The Baabda Declaration constitutes an important document that remains a national requirement

Nayla Tueni

Published: Updated:

Former Lebanese President Emile Lahoud’s recent statements that the 2012 Baabda Declaration, which had underscored Lebanon’s neutrality with regard to the events in the Middle East region, is “tantamount to surrender and treachery against the people, army and Resistance and a denial of victories and achievements all under the slogan of [the policy] of dissociation” do not matter much and are, in my view, political maliciousness.

If we take a look at the Baabda Declaration, we would realize that its controversial clauses constitute a solution to the ever-plaguing crises which Lebanon is currently suffering

Nayla Tueni

The Baabda Declaration constitutes an important document that remains a national requirement. Domestic parties must liberate themselves from their commitment to foreign parties and must work on the basis of national motivations and thus not link their activity and fate to foreign parties who only seek to achieve their aims and use Lebanese parties as mere chess pieces.
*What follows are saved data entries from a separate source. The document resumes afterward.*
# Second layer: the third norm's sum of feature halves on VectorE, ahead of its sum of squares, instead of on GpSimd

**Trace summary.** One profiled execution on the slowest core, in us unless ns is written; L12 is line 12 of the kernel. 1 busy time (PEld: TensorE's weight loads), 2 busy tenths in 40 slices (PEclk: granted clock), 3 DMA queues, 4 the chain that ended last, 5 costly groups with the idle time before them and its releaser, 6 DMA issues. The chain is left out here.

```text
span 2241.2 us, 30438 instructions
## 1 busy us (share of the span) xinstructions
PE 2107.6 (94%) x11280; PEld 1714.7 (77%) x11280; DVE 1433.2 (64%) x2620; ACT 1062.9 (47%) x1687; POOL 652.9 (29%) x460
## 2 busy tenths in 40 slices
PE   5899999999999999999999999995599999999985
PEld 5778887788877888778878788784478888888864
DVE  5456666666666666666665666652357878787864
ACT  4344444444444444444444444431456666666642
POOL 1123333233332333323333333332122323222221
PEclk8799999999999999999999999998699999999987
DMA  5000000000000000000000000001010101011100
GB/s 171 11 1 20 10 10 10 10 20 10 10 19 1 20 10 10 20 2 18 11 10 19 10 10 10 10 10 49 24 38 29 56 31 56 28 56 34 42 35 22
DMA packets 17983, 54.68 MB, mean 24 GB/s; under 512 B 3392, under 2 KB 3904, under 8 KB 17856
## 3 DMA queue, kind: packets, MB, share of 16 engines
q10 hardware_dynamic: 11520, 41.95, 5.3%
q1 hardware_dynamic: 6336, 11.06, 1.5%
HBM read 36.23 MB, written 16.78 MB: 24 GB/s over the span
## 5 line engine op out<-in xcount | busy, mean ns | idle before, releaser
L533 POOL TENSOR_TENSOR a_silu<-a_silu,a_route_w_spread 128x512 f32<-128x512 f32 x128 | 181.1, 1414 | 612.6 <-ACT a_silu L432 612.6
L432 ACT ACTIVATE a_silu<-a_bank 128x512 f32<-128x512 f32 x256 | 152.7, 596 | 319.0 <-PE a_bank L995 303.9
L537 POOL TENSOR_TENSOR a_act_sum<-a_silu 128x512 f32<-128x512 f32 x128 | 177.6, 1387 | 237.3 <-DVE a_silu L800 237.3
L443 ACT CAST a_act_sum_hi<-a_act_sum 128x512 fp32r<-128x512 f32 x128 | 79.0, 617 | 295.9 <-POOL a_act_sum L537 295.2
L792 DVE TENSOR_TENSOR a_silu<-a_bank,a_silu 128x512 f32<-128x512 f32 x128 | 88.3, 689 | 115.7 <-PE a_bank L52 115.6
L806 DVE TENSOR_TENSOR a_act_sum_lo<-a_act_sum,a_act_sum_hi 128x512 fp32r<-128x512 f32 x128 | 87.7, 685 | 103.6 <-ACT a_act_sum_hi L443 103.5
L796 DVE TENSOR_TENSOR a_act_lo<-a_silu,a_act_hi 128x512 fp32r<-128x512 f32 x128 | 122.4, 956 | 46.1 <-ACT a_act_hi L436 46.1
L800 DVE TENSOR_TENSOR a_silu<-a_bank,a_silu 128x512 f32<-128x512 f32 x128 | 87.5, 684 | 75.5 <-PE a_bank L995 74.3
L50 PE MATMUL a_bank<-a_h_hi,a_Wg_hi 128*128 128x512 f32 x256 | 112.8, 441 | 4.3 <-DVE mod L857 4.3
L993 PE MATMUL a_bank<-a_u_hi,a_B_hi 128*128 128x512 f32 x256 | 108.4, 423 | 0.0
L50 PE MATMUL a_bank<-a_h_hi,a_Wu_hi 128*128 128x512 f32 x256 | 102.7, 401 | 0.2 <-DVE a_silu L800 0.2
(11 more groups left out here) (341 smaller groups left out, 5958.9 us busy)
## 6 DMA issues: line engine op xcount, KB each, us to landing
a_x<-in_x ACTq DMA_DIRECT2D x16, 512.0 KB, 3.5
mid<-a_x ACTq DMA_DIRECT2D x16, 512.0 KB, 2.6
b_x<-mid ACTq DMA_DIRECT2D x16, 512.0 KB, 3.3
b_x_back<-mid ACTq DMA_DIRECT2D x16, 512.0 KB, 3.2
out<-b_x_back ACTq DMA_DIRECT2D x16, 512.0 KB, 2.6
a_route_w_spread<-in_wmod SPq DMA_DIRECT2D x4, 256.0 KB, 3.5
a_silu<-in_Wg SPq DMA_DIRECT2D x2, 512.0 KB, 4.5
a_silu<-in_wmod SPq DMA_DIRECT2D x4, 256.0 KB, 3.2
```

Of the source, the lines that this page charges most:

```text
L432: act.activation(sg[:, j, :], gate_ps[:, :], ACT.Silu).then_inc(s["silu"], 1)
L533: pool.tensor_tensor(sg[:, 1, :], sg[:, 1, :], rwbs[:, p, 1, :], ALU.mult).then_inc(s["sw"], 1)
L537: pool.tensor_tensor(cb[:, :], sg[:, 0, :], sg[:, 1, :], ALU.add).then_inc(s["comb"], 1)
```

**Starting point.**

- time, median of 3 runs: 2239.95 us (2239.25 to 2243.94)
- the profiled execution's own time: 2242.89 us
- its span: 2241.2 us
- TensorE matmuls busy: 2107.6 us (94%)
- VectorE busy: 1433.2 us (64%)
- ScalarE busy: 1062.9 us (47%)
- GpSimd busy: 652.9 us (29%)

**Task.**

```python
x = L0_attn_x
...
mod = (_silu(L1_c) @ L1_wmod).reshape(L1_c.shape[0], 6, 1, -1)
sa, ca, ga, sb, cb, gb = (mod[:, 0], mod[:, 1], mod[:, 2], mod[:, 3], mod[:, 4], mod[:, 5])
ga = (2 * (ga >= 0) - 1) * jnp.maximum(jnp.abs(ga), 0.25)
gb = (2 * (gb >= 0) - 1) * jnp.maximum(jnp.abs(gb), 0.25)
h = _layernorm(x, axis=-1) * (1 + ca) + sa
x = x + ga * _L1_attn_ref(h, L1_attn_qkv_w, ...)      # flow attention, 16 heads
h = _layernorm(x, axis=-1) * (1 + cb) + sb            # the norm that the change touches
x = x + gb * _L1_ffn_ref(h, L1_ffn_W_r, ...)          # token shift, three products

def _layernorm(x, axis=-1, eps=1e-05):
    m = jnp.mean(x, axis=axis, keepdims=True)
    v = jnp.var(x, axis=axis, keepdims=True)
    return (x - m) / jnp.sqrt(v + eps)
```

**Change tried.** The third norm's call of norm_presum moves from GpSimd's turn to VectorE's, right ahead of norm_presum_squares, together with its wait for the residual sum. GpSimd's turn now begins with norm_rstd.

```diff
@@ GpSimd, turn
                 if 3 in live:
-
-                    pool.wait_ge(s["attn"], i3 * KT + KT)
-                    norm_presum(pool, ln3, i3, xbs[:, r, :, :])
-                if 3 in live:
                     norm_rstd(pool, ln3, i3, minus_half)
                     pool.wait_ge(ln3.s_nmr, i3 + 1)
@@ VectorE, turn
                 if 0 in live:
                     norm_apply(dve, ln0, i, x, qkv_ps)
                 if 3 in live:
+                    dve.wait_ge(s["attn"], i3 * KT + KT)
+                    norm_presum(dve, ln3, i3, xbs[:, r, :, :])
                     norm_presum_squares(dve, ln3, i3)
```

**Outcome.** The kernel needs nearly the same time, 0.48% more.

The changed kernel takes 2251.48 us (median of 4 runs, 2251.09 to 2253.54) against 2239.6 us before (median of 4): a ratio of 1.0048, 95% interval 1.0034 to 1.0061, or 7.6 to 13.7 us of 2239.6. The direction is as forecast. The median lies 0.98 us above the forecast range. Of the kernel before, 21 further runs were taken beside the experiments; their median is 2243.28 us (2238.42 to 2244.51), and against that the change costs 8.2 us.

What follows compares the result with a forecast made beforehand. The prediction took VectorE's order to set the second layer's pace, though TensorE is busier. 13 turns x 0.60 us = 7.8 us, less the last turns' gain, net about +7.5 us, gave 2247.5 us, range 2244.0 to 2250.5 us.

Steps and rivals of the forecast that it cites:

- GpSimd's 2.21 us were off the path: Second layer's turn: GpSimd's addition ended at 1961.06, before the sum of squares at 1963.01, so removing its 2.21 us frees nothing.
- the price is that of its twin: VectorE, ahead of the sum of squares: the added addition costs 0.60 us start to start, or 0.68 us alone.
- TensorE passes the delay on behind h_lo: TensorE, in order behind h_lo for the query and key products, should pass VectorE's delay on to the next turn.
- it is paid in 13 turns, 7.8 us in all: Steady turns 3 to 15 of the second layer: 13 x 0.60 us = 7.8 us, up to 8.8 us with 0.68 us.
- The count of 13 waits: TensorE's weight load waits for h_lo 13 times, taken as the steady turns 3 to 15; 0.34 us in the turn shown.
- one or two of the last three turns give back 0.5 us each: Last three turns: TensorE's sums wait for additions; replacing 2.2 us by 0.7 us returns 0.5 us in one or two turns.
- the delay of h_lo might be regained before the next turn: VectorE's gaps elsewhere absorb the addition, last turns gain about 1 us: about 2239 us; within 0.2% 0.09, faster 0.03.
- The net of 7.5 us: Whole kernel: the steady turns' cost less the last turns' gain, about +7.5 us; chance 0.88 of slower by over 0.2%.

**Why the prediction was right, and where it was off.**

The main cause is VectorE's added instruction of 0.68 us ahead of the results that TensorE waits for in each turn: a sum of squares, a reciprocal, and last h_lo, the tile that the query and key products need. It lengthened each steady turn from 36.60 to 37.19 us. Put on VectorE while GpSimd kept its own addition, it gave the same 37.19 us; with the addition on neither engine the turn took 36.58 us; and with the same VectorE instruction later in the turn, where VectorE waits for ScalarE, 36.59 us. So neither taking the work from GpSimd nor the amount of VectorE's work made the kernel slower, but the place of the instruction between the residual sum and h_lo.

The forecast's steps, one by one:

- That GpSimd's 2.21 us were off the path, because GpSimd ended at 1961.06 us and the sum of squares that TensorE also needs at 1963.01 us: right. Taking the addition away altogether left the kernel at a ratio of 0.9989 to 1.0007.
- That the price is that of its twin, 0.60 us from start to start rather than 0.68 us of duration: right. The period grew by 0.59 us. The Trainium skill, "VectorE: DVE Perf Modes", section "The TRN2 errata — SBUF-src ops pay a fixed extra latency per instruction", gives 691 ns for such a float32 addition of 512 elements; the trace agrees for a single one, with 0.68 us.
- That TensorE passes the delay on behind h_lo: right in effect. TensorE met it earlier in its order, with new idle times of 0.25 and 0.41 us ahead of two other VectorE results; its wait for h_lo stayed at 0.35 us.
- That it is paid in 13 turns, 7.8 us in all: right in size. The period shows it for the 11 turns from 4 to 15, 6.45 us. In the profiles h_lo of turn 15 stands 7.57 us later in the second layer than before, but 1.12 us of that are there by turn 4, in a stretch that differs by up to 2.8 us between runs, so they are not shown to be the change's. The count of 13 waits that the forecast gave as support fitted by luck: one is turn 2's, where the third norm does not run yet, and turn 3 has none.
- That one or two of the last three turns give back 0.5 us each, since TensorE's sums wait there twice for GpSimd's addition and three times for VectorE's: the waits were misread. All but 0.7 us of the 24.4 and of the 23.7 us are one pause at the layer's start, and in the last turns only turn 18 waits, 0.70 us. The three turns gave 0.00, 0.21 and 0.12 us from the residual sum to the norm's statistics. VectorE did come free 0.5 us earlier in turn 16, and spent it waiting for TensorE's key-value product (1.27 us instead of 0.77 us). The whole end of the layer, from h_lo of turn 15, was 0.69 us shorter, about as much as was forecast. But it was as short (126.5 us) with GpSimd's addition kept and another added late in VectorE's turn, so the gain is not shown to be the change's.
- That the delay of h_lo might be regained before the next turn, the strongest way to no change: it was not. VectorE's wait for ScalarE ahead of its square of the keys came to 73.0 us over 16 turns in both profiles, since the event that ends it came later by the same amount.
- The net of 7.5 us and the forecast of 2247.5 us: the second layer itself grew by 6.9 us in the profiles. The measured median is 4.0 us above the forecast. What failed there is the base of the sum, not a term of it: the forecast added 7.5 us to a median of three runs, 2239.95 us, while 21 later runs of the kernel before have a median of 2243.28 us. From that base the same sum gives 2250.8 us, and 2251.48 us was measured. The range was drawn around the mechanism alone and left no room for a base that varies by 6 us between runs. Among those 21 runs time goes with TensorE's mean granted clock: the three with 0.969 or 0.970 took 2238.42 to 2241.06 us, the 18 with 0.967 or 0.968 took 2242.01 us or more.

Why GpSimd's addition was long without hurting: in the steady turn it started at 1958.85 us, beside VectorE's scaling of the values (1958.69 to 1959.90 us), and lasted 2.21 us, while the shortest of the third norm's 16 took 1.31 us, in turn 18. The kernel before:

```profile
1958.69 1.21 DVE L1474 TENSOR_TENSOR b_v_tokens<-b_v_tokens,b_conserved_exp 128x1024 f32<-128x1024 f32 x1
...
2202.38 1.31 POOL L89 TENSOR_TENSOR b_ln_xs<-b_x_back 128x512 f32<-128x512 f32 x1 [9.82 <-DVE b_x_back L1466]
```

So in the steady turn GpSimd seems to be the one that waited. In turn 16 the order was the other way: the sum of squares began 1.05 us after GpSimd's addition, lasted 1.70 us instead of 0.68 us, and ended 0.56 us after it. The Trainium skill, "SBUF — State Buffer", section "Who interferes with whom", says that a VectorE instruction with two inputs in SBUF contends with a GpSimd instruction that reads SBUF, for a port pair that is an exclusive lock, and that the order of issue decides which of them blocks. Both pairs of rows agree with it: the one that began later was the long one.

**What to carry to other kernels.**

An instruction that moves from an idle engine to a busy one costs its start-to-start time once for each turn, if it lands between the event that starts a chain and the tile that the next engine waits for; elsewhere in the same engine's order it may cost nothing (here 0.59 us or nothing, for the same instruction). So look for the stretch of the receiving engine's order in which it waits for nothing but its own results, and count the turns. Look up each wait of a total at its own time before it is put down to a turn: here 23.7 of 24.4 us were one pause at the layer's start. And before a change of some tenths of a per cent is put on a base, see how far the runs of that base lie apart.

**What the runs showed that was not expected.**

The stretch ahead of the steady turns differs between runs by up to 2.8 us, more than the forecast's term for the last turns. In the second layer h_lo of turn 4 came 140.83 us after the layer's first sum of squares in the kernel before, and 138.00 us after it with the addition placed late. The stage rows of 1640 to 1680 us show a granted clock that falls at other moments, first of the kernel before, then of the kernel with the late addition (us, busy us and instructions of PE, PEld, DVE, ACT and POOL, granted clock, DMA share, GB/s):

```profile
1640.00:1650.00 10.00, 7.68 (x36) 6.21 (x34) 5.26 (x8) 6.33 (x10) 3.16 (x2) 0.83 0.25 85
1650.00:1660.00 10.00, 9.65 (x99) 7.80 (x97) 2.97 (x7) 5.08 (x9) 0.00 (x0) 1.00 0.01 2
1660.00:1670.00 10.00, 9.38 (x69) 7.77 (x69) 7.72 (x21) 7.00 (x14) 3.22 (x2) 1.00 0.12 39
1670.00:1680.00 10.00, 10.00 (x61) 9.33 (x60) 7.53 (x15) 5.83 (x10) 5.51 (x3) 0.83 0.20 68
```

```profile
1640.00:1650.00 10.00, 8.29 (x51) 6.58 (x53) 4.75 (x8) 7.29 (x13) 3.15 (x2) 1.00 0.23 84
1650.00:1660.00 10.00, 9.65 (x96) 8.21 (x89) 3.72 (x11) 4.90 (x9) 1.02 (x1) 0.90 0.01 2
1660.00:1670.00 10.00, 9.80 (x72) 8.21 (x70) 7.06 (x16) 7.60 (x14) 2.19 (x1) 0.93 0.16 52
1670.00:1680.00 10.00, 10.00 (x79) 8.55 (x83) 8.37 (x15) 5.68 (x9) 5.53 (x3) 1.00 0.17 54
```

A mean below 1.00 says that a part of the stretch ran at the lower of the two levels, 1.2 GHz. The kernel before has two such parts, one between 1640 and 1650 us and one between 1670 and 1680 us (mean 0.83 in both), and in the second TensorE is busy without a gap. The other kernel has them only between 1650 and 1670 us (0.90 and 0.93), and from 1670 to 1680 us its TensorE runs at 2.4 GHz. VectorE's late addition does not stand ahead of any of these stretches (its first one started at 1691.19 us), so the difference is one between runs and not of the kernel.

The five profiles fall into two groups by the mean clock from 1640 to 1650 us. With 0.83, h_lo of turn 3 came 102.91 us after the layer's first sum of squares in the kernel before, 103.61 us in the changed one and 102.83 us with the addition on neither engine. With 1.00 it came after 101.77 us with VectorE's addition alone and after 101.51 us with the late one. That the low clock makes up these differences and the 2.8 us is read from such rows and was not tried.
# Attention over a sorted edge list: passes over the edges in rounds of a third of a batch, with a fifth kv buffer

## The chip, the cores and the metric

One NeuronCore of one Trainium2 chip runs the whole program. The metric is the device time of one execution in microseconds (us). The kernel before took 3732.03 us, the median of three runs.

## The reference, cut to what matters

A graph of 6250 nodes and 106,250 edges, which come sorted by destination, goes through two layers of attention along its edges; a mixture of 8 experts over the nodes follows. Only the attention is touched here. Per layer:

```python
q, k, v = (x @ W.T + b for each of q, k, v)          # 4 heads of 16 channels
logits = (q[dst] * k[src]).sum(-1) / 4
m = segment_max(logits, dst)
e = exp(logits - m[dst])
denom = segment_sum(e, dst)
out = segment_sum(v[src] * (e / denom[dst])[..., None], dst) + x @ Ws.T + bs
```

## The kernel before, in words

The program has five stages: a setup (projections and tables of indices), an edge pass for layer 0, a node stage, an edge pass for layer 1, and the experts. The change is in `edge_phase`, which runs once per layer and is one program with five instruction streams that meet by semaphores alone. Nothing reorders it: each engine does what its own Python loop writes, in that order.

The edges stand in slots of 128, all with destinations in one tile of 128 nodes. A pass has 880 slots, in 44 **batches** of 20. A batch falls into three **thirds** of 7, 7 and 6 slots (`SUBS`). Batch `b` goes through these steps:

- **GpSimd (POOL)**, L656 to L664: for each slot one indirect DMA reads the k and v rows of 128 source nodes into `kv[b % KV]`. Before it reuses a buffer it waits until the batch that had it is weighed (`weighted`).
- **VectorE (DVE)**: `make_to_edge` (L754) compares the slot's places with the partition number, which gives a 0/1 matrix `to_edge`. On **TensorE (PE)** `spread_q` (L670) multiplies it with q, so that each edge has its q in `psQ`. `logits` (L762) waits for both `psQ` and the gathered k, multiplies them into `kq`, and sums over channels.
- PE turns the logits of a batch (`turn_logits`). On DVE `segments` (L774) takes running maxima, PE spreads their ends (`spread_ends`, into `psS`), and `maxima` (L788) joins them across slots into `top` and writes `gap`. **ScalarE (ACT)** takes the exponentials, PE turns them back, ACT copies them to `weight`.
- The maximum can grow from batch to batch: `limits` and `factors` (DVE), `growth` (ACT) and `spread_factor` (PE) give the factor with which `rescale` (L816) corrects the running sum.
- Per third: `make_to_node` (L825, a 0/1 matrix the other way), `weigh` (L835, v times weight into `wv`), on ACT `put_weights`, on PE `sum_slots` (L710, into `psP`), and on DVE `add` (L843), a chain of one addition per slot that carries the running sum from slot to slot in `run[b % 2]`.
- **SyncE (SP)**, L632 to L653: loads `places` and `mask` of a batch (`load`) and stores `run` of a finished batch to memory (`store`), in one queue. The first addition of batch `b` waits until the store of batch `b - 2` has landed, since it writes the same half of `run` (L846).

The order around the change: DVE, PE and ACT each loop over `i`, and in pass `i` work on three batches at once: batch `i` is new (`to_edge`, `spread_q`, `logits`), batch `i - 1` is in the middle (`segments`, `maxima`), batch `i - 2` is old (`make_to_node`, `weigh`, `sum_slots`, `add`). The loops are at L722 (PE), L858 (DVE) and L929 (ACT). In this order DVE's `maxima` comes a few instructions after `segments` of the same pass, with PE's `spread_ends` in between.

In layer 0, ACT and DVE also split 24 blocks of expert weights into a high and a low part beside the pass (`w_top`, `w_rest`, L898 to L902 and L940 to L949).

If we take a look at the Baabda Declaration, which was approved in June 2012, we’d realize that its controversial clauses - or rather the items which later became a topic of controversy - constitute a solution to the ever-plaguing crises which Lebanon is currently suffering.

Harboring Lebanon

Item 12 of the declaration stipulated ridding Lebanon of the policy of axes and regional and international struggles and harboring it from the negative repercussions of regional crises and disturbances out of concern for (Lebanon’s) higher interest, national unity and civil peace and (for the sake of) keeping up the duty of commitment to international legitimacy, Arab consensus and the rightful Palestinian cause, including the Palestinian refugees’ right of return to their land and not naturalizing them.

Item 13 of the document stipulates keenness to control the situation along the Syrian-Lebanese borders, to prohibit the establishment of a buffer zone inside Lebanon and the usage of Lebanon as a headquarters or a passage to smuggle weapons and fighters and to maintain the right of (voicing) humanitarian solidarity and the right of political and media expression as guaranteed by the constitution and law.

Surrender and submission?

Why object to these items and how are they tantamount to surrender and submission? The right of resistance is legitimate to all Lebanese people inside any of their occupied lands but not inside Syrian cities and towns. Not allowing the establishing of a buffer zone is an urgent demand that aims to prevent having a border strip like what happened in south Lebanon during the era of Israeli and Palestinian occupation of it. As for neutralizing Lebanon, whenever possible, then that’s the cure for a relatively close country that lives on via the combination of different worlds in order to survive. Lebanon has suffered several times particularly whenever it tried to take sides or engage in political games.

Lebanon’s higher interest calls for returning to the Baabda Declaration regardless of whether political parties agree or disagree with former President Michel Suleiman as the declaration is not his property but the property of the Lebanese people who had hoped that decisions made at national dialogue sessions would constitute a common ground that decreases tensions and prevents the worsening of the situation.

This article was first published in al-Nahar on June 25, 2015.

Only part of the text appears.